Oleg Vorotnikov during a court session
Personally, I would describe art group Voina as a phenomenal exponent of Russia’s counterculture, mixing the revolutionary zeal of the Bolshevik revolution with contemporary dissatisfaction with a powerful, but ineffective and often unfair state. Russia’s swift and ruthless shift to capitalism and the materialism and individualism that comes with it should not be discarded either as the undercurrents shaping their worldview. And to add a bit of a pot shot. There is also trace of that messianic sectarianism, which is not typically Russian, but without denial a recurrent trend in Russian history.
It’s very important that this counterculture finds the room to breath. When suppressed or ignored it may only get more radical and destructive. In this sense the decision to award the innovation is commendable and even groundbreaking. You could call it a public endorsement of pluralism.
At the same time, I can also understand people like journalist Akhmedova, who find it difficult to agree with their choice of methods and the ‘bright future’ they wish to accomplish. I love at least half of their performances, but I confess to be somewhat shocked by their worldview as expressed in the interview. While Voina opposes elitism, they have created a self-image of a revolutionary artist, which exempts them from the moral implications of their actions. Is this what contemporary art is about? I doubt it.

Social and political dimensions

Another article written a few months before the innovation price was awarded sums it up pretty well:
‘Voina’ is phenomenal because they cause irritation even among the people who sympathize with the traditional performance artists. The group deliberately crossed the borders of both the artistic community and the protest movement. Contemporary art gladly uses political motives, but even in its most radical forms does not allow the departure from the realm of artistic expressions. Political activists on the other hand demand clear and unequivocal slogans. ‘Voina‘ defies the rules of both communities. The groups performances thereby eliminate of the borders between these two isolated spheres.
The members of the group accuse contemporary artists of hypocrisy and complaisance, and since they do not hold back in their expressions, they have caused many  discussions within the art community. Should the art community support this group which is ideologically so different from us?
By now we know that the art community, or at least the jury of the Innovation price, has come out in support of Voina. But let’s be fair. In 2010 there just wasn’t an visual art performance, which got as much public attention as Voina’s penis. All questions about aesthetics, morality and legality aside, the jury would have simply discredited themselves and the award had they picked another performance.
I am sure someone may dive into correspondence between the Ministry of Culture, whose approval is officially required to select the jury, and the National Museum of Contemporary Art and find proof of political interference or the relative lack thereof. I will only note that by decree of the Ministry Eroveyev, the curator not long ago persecuted and convicted for hurting the feelings of Orthodox believers, was included in the jury. If the authorities really intended to hold the cultural community in an stranglehold, he wouldn’t have been there in the first place.

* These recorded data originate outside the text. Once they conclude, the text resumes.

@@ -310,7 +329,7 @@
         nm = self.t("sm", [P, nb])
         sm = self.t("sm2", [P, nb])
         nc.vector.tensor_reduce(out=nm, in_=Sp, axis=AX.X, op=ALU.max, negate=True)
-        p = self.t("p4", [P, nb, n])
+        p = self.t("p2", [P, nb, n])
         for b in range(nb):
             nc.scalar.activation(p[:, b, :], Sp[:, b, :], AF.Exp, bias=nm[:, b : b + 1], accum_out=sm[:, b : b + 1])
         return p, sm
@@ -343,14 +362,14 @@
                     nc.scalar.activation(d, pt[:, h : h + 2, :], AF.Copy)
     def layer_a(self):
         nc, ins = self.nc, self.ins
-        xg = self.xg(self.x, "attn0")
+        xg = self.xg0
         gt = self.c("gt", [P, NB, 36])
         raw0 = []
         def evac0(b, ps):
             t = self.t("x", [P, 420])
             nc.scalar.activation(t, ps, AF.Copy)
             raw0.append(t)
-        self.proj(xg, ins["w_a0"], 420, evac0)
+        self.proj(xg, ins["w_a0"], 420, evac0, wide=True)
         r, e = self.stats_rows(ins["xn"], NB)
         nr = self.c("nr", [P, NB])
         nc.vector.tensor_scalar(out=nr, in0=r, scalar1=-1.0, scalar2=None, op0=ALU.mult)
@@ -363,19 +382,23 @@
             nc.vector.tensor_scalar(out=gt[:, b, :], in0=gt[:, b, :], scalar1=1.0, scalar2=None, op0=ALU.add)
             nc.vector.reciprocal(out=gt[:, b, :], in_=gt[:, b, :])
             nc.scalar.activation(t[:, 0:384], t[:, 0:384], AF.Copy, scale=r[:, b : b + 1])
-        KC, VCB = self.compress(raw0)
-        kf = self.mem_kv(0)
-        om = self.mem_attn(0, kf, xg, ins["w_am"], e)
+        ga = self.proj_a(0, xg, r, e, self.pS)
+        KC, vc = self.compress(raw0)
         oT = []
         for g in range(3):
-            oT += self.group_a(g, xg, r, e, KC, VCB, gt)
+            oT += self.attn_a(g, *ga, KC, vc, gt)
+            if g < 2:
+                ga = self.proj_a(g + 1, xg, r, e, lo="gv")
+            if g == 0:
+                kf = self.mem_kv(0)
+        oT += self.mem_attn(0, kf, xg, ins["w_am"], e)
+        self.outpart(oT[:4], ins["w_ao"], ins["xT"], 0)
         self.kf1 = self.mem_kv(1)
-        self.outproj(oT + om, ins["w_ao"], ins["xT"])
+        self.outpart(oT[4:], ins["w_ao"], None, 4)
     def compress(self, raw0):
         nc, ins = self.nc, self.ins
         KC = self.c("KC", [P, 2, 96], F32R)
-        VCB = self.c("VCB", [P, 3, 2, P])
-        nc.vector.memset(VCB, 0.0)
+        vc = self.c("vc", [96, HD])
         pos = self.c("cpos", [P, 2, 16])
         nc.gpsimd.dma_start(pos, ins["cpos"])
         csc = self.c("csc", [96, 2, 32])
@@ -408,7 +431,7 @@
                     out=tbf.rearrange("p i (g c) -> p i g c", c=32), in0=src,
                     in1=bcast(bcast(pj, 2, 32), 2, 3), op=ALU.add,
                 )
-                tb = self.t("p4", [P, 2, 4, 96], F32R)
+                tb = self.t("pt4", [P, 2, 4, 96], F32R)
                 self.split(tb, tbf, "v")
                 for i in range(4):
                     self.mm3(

I am however not so interested in whether that particular glass is half full or half empty. The decisive force in the decision to award the innovation price to Voina has clearly been the public and the media, which just loved the defiance represented by Voina’s phallus sticking it up against the FSB headquarters.
Comparisons between Khrushchev’s thaw and Medvedev’s presidency are exemplary, but we should not forget that Russia today is fundamentally different from the Soviet Union in the 1960s. What we see today is not the appeasement of the people with cultural liberties, it’s a cultural rejuvination. The public and foremost the younger, internet generation is in charge.
Let us therefore not equate the award for Voina’s phallus with the publication of Solzhenitsyn’s  ‘One Day in the Life of Ivan Denisovich’. In the time to come Russia’s cultural rejuvenation will have much more to offer than the painting of a dick.
Please, what would our grandchildren’s children think of us?